3. Digestion : Digérer dans la collagénase de type I et l'hyaluronidase à 37°C pendant 80 minutes.

4. Centrifugation : recueillir la suspension cellulaire, centrifuger à 800 tr/min et rincer deux fois avec la solution de Hanks.

5. Inoculation : après la dernière centrifugation, ajouter le milieu de culture complet contenant 1 à 2 % de sérum bovin fœtal et inoculer dans des plaques de culture comportant différents nombres de puits. La quantité d'inoculation dépend du but de l'expérience.

4) Culture d'hépatocytes

Culture de bloc de tissu primaire : prenez un foie frais, retirez d'abord les composants fibreux tels que la membrane et les vaisseaux sanguins, utilisez un couteau ou des ciseaux pour couper le foie en petits morceaux d'environ 1 mm3 et utilisez la méthode de culture attachée à la paroi.

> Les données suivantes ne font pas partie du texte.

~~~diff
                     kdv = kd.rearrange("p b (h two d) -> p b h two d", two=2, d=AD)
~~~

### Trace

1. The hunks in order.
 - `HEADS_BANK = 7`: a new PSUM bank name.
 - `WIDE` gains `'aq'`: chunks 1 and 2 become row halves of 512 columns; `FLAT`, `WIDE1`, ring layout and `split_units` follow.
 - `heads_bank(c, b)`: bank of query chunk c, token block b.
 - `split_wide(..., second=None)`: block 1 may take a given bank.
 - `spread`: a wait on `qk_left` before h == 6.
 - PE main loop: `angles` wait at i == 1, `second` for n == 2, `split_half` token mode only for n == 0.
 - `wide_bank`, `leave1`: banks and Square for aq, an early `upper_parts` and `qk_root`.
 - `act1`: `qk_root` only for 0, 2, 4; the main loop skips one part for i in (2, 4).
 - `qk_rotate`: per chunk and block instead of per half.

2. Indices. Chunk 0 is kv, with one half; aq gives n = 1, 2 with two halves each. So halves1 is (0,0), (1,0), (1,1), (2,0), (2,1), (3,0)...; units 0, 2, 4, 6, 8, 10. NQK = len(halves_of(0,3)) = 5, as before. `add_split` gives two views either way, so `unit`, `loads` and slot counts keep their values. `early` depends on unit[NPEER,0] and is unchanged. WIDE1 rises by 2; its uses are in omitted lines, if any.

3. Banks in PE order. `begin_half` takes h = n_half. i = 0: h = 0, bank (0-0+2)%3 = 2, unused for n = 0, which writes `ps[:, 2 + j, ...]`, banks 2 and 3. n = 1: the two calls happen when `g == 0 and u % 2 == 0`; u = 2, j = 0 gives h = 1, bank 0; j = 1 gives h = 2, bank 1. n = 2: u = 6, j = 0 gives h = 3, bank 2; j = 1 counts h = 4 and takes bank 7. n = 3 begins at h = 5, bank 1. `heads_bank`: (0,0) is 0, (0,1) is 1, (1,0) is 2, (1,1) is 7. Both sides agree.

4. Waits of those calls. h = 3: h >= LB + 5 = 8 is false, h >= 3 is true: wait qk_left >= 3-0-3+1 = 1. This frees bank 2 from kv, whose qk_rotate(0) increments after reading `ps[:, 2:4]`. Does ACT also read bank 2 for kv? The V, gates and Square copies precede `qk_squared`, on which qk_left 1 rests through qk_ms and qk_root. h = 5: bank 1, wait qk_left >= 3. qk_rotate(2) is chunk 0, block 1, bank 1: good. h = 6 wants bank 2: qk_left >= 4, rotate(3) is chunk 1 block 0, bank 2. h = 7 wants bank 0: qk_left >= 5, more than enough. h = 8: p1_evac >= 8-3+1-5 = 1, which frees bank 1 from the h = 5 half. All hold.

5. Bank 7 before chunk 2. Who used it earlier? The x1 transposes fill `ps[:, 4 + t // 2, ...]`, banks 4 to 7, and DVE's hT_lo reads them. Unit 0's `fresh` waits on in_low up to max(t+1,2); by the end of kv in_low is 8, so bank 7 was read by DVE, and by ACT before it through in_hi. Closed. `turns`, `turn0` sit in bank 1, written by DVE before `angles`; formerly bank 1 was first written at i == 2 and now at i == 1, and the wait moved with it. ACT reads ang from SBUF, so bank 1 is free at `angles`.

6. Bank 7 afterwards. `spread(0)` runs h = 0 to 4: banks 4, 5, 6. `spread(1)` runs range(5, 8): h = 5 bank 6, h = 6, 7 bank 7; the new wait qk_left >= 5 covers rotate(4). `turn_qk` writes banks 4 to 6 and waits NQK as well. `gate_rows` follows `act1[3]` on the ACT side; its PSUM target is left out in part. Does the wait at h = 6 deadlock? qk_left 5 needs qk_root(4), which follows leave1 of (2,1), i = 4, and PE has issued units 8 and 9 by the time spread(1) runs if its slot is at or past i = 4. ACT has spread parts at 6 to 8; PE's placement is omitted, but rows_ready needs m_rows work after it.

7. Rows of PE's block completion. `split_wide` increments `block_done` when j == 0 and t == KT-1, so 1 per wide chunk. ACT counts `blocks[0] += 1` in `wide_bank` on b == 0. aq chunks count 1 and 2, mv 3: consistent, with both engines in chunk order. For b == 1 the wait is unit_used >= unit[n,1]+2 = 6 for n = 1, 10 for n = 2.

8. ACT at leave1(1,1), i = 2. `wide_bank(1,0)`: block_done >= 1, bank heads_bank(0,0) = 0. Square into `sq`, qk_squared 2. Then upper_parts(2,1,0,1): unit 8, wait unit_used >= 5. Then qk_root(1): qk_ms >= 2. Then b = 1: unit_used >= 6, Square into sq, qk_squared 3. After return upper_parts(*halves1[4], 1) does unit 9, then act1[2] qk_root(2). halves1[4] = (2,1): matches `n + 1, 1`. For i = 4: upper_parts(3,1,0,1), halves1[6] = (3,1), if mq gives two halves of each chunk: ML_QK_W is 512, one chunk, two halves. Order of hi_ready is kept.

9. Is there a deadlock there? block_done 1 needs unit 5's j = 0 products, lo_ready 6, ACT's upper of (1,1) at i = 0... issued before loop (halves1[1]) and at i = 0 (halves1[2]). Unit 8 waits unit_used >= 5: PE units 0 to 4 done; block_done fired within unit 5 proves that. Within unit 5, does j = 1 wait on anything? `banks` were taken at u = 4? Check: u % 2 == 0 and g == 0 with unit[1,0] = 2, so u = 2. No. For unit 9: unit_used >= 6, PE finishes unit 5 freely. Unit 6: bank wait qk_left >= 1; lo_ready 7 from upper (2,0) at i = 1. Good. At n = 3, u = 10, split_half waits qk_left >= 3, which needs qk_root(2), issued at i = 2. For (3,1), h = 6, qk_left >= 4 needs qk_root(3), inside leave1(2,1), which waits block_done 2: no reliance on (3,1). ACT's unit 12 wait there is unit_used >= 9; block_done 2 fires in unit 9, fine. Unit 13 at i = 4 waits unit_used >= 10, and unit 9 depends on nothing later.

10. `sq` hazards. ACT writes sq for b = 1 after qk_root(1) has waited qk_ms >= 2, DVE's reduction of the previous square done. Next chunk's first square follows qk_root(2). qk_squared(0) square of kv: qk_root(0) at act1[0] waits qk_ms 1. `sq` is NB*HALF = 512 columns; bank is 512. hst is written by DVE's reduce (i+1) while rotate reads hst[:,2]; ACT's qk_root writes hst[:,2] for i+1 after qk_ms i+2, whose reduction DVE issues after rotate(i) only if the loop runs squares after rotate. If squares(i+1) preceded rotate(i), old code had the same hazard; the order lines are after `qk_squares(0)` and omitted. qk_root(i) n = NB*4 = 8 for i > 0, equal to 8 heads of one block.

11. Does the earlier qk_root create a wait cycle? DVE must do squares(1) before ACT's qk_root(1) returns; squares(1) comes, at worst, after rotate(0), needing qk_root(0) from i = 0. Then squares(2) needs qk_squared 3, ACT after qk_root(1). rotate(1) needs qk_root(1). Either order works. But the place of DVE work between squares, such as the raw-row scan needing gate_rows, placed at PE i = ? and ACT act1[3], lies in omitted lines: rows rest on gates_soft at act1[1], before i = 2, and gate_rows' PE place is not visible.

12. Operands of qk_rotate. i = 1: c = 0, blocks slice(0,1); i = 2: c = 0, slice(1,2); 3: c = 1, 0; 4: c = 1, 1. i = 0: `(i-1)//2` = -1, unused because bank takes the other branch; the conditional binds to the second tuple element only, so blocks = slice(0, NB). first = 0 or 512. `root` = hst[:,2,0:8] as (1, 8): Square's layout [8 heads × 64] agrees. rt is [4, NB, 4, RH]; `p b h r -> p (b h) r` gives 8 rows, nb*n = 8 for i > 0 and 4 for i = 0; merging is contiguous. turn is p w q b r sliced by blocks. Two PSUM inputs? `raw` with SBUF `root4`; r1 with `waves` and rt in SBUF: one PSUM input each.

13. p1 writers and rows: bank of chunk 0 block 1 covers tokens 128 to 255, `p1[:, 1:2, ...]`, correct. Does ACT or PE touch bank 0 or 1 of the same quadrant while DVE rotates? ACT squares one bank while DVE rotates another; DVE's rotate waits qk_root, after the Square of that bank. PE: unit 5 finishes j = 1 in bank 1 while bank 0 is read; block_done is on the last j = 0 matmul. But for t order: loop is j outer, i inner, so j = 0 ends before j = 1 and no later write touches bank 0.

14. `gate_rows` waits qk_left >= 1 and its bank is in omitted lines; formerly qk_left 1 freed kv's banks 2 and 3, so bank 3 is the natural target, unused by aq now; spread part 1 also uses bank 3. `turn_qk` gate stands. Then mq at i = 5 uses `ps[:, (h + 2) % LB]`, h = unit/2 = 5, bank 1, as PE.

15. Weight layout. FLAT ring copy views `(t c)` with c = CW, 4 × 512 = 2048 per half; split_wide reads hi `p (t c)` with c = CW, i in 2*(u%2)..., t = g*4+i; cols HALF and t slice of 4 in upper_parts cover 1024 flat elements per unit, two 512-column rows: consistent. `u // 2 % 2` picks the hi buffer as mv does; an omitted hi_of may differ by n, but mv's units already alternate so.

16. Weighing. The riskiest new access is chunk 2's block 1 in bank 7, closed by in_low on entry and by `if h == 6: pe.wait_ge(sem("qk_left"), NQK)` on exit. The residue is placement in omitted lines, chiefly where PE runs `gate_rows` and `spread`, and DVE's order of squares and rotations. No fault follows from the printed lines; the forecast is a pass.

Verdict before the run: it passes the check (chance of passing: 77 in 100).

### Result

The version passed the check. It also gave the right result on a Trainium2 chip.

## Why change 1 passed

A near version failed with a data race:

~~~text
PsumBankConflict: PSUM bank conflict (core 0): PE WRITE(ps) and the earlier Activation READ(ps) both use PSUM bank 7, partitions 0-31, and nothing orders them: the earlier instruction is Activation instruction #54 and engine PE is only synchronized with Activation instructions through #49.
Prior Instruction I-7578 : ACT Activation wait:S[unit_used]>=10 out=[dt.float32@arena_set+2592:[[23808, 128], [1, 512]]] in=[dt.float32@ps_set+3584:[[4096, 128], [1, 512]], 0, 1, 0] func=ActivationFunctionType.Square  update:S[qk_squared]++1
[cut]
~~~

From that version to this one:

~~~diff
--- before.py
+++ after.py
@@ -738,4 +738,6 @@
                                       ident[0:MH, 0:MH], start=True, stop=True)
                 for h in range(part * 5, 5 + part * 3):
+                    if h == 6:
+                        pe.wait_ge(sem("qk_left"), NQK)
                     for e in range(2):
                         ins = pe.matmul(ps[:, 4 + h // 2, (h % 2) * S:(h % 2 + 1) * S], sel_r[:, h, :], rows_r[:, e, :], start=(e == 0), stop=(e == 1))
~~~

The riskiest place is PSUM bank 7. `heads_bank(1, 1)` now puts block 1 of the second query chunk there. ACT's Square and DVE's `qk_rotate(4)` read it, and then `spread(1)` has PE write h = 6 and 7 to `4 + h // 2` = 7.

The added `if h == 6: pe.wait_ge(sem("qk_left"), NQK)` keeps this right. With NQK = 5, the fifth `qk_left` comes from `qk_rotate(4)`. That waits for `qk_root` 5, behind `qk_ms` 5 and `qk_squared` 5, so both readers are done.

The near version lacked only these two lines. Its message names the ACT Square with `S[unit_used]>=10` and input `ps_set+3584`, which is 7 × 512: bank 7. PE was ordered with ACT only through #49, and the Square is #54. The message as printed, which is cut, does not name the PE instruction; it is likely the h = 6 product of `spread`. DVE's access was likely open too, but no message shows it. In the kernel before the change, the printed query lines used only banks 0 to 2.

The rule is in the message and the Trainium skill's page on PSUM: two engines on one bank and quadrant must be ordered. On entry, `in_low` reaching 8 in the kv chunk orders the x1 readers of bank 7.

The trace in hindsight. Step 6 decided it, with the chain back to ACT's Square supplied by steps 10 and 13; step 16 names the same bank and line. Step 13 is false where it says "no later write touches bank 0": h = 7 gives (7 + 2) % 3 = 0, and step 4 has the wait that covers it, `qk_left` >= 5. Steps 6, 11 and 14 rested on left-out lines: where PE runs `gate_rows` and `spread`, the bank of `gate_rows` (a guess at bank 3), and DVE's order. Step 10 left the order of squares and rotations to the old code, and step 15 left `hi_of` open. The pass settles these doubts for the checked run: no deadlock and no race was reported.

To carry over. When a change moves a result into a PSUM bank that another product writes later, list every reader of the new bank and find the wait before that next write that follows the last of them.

5) Culture de cellules endothéliales

1. Prenez le cordon ombilical frais après l’accouchement. S'il n'est pas cultivé immédiatement, il peut être conservé à 4°C, mais pas plus de 12 heures. Couper aseptiquement en sections de 10 à 15 cm de long. D’autres, comme les gros vaisseaux sanguins des embryons et des jeunes animaux, peuvent également être utilisés pour la culture.

2. Utilisez d'abord une seringue à trois voies pour absorber la solution PBS chaude et injectez-la dans la veine du cordon ombilical pour éliminer le sang résiduel. Le port d'injection doit être fermé par une ficelle pour éviter le reflux du liquide.

3. Pincez une extrémité du cordon ombilical avec une pince vasculaire et injectez lentement de la collagénase à une concentration finale de 0,1 % dans la veine ombilicale à partir de l'autre extrémité. Une fois que du liquide apparaît à l'extrémité, ligaturez-le pour remplir les vaisseaux sanguins. Le port d'injection doit également être ligaturé pour éviter le reflux de liquide. Digérez pendant 3 à 10 minutes.

4. Aspirez le liquide de digestion contenant les cellules endothéliales et injectez-le dans un tube à centrifuger. Pour obtenir plus de cellules, injectez du PBS chaud pour rincer 2 à 3 fois afin d'éliminer complètement les cellules restantes et injectez-les dans le tube à centrifuger pour la centrifugation.

5. Aspirer le surnageant, ajouter du milieu de culture 1640 pour obtenir une suspension cellulaire, inoculer dans des flacons et mettre en culture. Si tout se passe bien, les cellules peuvent se développer en monocouche en 2 à 3 jours.

Grâce à l'introduction ci-dessus, nous avons une idée de ce que sont les cellules épithéliales et des méthodes de culture des cellules épithéliales. Tout cela est expliqué en détail. Cependant, lors de leur culture, vous ne pouvez pas le forcer. Vous devez choisir en fonction de vos propres besoins. Cela sera d'une grande aide pour tous les aspects du corps humain.